#### [Task goal]
Among the lines of the material, copy those that hold the string "cumsum".
Segment Start: Data supplied
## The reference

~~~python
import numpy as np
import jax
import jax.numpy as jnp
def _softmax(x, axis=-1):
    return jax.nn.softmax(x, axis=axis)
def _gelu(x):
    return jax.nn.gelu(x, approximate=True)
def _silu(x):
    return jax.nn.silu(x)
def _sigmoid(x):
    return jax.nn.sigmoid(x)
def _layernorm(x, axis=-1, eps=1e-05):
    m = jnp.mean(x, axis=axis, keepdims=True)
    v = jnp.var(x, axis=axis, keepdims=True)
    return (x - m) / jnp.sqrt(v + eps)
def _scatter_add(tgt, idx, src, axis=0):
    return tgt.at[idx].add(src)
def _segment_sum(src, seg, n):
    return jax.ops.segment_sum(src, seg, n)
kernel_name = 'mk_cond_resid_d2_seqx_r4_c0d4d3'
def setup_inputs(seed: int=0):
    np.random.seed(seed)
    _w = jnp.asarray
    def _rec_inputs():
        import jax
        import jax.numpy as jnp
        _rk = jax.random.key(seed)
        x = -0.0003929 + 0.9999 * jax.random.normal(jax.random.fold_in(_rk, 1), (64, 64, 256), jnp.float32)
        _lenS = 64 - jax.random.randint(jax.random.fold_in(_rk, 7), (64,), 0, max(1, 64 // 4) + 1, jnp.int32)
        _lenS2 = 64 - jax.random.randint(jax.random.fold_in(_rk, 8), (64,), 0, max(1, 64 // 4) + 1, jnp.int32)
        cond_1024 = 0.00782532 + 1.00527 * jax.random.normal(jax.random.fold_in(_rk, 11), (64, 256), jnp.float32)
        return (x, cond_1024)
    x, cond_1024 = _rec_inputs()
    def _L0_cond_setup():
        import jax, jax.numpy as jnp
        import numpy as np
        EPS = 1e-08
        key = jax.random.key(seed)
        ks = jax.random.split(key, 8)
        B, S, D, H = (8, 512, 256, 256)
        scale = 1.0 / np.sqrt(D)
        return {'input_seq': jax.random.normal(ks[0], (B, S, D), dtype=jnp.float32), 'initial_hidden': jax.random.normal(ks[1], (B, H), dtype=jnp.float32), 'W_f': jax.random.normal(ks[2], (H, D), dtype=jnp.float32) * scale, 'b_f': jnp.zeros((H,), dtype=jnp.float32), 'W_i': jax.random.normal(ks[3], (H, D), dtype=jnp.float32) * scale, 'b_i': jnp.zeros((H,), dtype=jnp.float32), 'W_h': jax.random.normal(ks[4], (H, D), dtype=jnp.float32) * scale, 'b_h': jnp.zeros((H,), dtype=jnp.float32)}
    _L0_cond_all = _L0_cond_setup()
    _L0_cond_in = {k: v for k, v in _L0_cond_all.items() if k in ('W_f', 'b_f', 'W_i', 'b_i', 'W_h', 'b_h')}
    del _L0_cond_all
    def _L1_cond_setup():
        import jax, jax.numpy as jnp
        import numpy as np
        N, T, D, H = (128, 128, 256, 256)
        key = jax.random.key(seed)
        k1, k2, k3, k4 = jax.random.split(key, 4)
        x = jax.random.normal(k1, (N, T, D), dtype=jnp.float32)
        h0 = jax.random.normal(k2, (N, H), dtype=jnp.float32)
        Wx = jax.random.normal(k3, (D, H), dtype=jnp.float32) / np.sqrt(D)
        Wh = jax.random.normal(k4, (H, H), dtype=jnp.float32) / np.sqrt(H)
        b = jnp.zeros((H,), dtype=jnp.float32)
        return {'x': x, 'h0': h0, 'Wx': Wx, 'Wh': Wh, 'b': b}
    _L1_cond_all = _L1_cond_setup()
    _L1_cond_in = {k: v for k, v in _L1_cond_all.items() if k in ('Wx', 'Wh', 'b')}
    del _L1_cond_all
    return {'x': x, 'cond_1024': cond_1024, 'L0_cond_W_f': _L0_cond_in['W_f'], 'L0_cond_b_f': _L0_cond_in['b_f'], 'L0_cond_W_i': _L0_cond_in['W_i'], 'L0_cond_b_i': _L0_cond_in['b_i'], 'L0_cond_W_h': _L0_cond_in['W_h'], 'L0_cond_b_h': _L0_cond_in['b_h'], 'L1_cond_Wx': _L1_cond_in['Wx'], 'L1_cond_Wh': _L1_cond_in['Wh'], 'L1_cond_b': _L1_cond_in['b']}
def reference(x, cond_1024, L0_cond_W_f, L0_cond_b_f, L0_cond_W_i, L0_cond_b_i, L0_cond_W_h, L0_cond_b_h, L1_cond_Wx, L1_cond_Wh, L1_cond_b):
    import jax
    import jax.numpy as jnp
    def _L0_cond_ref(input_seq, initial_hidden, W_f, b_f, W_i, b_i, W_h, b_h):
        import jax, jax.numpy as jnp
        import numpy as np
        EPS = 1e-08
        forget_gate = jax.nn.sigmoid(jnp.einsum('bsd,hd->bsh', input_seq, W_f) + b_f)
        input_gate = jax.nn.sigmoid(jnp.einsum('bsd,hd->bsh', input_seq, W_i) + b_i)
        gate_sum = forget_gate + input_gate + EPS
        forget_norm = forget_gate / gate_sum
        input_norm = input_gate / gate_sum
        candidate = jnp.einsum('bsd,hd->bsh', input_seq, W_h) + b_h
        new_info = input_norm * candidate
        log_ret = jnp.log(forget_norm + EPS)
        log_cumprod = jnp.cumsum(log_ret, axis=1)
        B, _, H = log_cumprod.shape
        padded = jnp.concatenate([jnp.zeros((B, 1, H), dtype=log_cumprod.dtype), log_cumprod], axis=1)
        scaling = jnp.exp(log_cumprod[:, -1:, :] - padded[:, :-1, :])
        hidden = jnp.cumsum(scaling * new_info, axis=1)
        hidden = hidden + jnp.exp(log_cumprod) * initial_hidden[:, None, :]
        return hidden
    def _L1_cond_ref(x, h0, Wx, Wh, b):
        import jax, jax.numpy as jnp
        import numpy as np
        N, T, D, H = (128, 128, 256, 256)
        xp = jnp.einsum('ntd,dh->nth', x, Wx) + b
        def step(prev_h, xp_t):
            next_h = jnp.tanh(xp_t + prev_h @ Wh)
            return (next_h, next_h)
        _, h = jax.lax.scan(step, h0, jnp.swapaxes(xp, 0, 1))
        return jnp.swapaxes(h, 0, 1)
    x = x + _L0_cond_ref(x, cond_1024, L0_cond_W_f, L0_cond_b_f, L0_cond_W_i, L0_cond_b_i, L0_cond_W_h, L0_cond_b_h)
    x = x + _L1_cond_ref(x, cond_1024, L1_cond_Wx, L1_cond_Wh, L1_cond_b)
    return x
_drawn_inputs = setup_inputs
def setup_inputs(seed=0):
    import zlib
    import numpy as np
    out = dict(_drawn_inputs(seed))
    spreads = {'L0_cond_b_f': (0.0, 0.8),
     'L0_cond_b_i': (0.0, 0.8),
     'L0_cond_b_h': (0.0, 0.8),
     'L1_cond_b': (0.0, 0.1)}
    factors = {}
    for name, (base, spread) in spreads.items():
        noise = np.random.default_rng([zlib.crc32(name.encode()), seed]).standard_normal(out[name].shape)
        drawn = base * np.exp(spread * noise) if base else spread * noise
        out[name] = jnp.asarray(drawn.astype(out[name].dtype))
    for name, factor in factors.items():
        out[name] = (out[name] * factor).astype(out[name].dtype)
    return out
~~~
Segment End: Data supplied
#### [Expected output]
        log_cumprod = jnp.cumsum(log_ret, axis=1)
        hidden = jnp.cumsum(scaling * new_info, axis=1)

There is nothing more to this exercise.